Limits
This feature is in beta. Core behavior is stable, but some APIs or configuration may change before general availability.
Technical limits for EdgeBase Authentication.
Tokens & Sessions
| Limit | Default | Configurable | Notes |
|---|---|---|---|
| Access token TTL | 15 minutes | Yes | auth.session.accessTokenTTL |
| Refresh token TTL | 28 days | Yes | auth.session.refreshTokenTTL |
| Max active sessions per user | Unlimited (0) | Yes | auth.session.maxActiveSessions — see Session Management |
| Refresh token rotation grace period | 30 seconds | No | Prevents race conditions in multi-tab scenarios |
| SDK proactive refresh buffer | 30 seconds | No | Refreshes token 30s before expiry |
Email Tokens
| Token Type | TTL | Notes |
|---|---|---|
| Email verification | 24 hours | crypto.randomUUID() generated |
| Password reset | 1 hour | |
| Magic link | 15 minutes | Configurable via auth.magicLink.tokenTTL |
| MFA ticket | 5 minutes | Stored in KV with TTL |
Phone / OTP
| Limit | Value | Notes |
|---|---|---|
| OTP code length | 6 digits | |
| OTP TTL | 5 minutes | |
| Max OTP attempts | 5 per code | Exceeding locks the code |
| OTP rate limit | 5 OTPs / hour per phone number | |
| Phone format | E.164 | ^\+[1-9]\d{6,14}$ |
Password
| Limit | Default | Configurable | Notes |
|---|---|---|---|
| Minimum length | 8 characters | Yes | Via password policy config |
| HIBP check timeout | 3,000 ms | No | Fail-open if API unavailable |
See Password Policy for full configuration options including uppercase, lowercase, digit, special character, and leaked password requirements.
Infrastructure
| Limit | Value | Notes |
|---|---|---|
| D1 read limit | 25B rows / month | AUTH_DB (all auth data) (Workers Paid) |
| D1 write limit | 50M rows / month | AUTH_DB (all auth data) (Workers Paid) |
| D1 storage | 10 GB / database | AUTH_DB (all auth data) (Workers Paid) |
| Anonymous account retention | 30 days | Configurable via auth.anonymousRetentionDays |
| Session cleanup interval | Daily at 03:00 UTC | Cron Trigger-based |
Rate Limiting
| Group | Default | Key | Configurable |
|---|---|---|---|
auth | 30 req / 60s | IP | Yes |
authSignin | 10 req / 60s | Yes | |
authSignup | 10 req / 60s | IP | Yes |
OAuth Providers
| Provider | Auto-Link (email_verified) | Notes |
|---|---|---|
| Yes | Always verified | |
| GitHub | Conditional | Uses only verified primary email; email is null if none available |
| Apple | Yes | Always verified |
| Discord | Conditional | Uses verified field |
| Microsoft | Conditional | Org accounts always verified |
| No | No email_verified field | |
| Kakao | Conditional | Business app config required |
| Naver | No | API does not guarantee |
| X (Twitter) | No | Not provided |
| No | No email returned; no PKCE | |
| Line | No | Not provided |
| Slack | Yes | Email verification required at signup |
| Spotify | No | Not provided |
| Twitch | Conditional | Uses email_verified field |
D1 limits apply only to Cloudflare edge deployments. Docker and Node.js modes use local SQLite with no limits.
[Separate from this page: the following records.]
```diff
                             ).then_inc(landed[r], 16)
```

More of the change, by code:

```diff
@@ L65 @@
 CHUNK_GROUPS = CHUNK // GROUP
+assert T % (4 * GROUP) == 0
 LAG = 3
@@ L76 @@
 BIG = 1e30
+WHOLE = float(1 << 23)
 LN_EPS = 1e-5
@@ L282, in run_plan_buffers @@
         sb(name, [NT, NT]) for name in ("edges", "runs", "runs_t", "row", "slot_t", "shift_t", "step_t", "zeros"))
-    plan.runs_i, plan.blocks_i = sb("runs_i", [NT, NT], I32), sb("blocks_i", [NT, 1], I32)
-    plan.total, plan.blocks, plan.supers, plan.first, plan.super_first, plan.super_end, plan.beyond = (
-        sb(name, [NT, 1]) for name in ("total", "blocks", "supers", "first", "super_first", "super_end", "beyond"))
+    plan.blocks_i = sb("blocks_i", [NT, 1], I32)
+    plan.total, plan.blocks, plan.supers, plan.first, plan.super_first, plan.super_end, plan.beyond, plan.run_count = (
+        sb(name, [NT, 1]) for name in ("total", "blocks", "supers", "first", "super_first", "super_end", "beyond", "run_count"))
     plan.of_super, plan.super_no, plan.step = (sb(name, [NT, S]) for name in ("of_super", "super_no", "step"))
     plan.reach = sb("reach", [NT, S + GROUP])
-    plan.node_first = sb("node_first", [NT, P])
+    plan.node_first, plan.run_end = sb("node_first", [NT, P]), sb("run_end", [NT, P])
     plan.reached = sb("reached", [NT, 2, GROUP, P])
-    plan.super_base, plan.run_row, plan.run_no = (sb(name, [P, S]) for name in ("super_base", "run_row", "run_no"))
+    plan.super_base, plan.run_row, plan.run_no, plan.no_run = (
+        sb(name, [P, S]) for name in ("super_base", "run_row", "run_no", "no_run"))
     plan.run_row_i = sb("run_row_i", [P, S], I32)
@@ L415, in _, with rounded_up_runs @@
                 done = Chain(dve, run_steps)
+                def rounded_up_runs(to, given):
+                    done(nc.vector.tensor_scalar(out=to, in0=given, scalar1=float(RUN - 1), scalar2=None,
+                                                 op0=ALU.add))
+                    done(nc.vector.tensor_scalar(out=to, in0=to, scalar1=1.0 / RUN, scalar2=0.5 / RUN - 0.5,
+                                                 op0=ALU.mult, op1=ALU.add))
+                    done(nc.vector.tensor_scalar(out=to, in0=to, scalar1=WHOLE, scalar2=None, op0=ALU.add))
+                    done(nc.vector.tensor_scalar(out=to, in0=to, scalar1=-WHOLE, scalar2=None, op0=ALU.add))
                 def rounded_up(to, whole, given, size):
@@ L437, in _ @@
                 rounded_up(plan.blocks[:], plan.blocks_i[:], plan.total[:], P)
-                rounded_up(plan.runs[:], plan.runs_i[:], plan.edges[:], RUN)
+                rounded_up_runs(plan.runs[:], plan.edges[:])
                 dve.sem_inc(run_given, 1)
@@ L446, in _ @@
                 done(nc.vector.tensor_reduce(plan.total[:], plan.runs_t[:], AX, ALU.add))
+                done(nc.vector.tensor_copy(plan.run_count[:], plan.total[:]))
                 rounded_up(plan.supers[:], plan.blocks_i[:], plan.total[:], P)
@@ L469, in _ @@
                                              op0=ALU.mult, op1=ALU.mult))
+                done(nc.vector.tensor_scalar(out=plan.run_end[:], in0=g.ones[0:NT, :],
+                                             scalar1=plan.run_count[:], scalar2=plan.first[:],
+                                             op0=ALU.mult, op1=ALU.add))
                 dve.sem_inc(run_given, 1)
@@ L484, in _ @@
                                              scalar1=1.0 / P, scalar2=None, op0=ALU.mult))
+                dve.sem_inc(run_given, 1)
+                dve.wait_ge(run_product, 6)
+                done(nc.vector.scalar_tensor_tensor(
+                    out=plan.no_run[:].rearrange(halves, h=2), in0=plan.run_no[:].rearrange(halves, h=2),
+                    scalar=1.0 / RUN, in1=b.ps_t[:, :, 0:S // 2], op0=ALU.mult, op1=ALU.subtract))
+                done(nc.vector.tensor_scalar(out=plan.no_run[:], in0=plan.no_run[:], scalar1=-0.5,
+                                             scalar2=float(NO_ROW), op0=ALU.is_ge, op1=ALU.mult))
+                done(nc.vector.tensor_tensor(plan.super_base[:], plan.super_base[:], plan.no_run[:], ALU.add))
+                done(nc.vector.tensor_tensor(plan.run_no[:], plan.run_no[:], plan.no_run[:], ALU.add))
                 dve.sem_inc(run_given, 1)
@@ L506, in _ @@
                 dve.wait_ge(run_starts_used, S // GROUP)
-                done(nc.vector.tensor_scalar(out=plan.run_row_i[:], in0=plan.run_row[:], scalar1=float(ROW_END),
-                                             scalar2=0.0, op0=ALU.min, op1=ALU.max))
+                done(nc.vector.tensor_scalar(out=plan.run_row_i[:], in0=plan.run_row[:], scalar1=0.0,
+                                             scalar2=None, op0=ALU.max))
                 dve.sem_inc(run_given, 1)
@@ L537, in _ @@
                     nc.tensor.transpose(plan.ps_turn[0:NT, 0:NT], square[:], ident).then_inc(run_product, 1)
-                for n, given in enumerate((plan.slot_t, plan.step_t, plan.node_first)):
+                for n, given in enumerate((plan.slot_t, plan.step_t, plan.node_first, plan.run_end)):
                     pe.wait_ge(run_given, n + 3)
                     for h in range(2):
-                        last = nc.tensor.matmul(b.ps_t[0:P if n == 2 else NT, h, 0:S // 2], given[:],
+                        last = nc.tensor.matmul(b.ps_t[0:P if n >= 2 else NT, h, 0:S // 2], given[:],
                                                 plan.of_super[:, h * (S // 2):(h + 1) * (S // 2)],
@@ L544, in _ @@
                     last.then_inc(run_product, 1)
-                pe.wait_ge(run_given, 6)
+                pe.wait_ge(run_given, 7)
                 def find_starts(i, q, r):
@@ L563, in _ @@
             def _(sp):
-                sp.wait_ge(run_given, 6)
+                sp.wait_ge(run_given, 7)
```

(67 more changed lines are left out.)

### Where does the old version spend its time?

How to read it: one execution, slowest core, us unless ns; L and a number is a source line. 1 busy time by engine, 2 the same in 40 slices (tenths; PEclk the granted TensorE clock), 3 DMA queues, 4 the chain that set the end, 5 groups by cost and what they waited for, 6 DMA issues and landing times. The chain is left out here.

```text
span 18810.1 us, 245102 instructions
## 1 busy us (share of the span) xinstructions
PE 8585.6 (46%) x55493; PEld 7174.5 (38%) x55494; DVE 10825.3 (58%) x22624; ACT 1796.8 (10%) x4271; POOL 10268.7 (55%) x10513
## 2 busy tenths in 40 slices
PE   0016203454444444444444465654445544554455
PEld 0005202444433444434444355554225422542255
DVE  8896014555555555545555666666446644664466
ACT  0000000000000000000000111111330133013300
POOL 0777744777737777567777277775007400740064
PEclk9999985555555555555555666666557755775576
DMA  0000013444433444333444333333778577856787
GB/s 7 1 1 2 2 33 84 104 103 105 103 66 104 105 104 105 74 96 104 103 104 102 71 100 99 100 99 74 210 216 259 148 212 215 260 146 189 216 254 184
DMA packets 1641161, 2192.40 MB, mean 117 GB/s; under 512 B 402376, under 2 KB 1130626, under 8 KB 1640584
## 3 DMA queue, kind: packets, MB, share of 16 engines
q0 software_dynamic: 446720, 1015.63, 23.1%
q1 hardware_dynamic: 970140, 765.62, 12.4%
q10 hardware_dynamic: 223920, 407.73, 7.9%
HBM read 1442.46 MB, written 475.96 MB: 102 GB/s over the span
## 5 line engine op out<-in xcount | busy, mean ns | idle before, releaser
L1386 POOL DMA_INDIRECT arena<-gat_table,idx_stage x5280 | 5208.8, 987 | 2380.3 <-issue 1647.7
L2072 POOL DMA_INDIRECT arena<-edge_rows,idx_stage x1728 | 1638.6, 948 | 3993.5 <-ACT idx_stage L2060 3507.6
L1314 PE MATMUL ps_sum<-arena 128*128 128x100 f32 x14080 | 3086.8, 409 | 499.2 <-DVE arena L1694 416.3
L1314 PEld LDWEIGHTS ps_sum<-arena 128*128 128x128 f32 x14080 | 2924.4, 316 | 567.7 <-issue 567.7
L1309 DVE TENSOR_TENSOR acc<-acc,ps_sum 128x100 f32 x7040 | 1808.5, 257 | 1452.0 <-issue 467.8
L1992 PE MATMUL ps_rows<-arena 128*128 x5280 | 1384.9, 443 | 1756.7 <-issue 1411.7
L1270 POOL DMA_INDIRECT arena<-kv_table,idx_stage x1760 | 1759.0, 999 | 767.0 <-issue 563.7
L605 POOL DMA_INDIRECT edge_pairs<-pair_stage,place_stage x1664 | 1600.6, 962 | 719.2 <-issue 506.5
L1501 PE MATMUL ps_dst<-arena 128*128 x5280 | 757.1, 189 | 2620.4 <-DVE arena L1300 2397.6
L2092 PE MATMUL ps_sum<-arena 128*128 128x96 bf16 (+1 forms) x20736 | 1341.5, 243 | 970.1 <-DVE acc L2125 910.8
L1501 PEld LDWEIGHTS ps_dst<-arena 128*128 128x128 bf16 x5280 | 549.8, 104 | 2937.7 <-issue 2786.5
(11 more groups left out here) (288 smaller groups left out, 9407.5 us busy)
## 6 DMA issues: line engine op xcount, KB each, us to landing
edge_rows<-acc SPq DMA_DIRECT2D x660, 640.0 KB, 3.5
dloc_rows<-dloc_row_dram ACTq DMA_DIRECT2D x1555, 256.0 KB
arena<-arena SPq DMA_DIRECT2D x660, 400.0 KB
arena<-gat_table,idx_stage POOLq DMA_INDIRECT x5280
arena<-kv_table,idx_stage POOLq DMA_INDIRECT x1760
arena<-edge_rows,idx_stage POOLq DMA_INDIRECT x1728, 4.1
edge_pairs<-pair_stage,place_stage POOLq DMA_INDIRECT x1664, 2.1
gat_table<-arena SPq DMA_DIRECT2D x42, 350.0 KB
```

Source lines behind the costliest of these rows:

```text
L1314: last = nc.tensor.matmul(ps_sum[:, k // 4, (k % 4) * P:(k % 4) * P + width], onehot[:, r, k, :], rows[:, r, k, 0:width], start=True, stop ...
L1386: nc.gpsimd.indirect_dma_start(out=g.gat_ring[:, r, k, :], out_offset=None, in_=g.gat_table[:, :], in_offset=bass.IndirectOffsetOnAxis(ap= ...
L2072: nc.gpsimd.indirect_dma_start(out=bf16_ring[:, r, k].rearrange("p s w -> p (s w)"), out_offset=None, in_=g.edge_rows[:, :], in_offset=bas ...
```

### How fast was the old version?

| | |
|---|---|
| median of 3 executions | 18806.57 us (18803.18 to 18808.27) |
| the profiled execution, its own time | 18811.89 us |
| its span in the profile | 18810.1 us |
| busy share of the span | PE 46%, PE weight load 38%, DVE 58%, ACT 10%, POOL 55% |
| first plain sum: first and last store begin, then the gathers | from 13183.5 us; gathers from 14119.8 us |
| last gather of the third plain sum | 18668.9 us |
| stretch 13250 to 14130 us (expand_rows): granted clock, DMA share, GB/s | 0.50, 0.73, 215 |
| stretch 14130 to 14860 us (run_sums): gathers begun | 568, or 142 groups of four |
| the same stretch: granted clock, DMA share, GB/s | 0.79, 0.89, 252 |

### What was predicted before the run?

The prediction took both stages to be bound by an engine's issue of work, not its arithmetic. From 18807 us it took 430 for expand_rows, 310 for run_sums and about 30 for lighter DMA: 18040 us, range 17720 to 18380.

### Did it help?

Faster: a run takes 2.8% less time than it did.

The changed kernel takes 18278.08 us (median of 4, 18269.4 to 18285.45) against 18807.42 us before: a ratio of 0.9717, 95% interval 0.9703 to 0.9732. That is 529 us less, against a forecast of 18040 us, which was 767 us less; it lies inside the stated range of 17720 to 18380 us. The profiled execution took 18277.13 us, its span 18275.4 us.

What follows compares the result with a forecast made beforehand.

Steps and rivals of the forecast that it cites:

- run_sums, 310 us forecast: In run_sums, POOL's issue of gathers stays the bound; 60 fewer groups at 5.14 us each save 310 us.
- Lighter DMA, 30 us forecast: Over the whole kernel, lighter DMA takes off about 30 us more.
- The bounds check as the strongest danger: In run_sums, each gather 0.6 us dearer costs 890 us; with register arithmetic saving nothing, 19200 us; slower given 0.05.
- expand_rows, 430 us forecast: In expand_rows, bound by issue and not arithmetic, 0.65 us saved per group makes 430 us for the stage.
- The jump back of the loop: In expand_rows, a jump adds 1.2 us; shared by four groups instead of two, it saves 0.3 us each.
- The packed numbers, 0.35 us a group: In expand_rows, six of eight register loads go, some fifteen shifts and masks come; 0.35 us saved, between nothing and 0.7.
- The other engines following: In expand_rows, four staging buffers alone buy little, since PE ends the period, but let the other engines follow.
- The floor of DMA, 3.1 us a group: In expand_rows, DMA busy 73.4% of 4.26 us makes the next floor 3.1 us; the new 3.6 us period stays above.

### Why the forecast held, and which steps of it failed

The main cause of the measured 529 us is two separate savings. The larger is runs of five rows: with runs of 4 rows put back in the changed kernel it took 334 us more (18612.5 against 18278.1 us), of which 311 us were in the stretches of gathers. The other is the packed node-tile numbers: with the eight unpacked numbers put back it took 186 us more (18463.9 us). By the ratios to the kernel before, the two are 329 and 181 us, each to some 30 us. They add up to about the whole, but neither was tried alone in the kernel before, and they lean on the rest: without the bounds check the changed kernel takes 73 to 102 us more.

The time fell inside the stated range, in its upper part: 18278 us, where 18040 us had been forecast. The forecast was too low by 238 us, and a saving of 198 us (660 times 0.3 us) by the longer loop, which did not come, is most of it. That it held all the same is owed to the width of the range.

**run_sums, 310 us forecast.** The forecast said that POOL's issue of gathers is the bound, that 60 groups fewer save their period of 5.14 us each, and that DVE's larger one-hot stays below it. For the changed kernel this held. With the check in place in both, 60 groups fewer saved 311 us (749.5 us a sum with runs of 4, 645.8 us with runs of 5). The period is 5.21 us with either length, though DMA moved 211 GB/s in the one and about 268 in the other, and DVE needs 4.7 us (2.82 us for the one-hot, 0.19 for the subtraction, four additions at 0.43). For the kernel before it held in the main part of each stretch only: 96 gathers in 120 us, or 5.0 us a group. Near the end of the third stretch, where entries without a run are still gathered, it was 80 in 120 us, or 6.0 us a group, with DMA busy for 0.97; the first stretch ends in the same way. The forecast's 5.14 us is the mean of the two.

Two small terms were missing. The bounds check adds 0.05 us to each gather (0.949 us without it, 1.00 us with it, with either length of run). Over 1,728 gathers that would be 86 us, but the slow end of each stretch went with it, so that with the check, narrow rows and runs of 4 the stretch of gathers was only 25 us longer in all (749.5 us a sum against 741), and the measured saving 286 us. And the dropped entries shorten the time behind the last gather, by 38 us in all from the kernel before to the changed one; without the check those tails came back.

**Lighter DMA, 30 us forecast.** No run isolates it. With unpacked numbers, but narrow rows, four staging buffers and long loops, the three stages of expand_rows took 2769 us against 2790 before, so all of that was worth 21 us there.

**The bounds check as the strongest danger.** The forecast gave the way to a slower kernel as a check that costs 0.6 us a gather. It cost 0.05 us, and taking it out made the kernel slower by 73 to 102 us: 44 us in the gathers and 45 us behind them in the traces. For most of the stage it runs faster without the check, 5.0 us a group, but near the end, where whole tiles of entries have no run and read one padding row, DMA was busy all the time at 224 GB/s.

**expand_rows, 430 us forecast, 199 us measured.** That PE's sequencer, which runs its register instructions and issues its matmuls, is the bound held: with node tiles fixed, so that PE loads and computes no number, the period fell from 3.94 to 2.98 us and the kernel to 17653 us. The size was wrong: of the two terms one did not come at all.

If your platform approaches D1 limits, the auth provider can be migrated to PostgreSQL with a single config change (provider: 'postgres') plus a connection-string env key. This removes D1 storage and throughput limits for auth and keeps the SDK surface unchanged. If you use Neon, the CLI helper can provision that env value for you.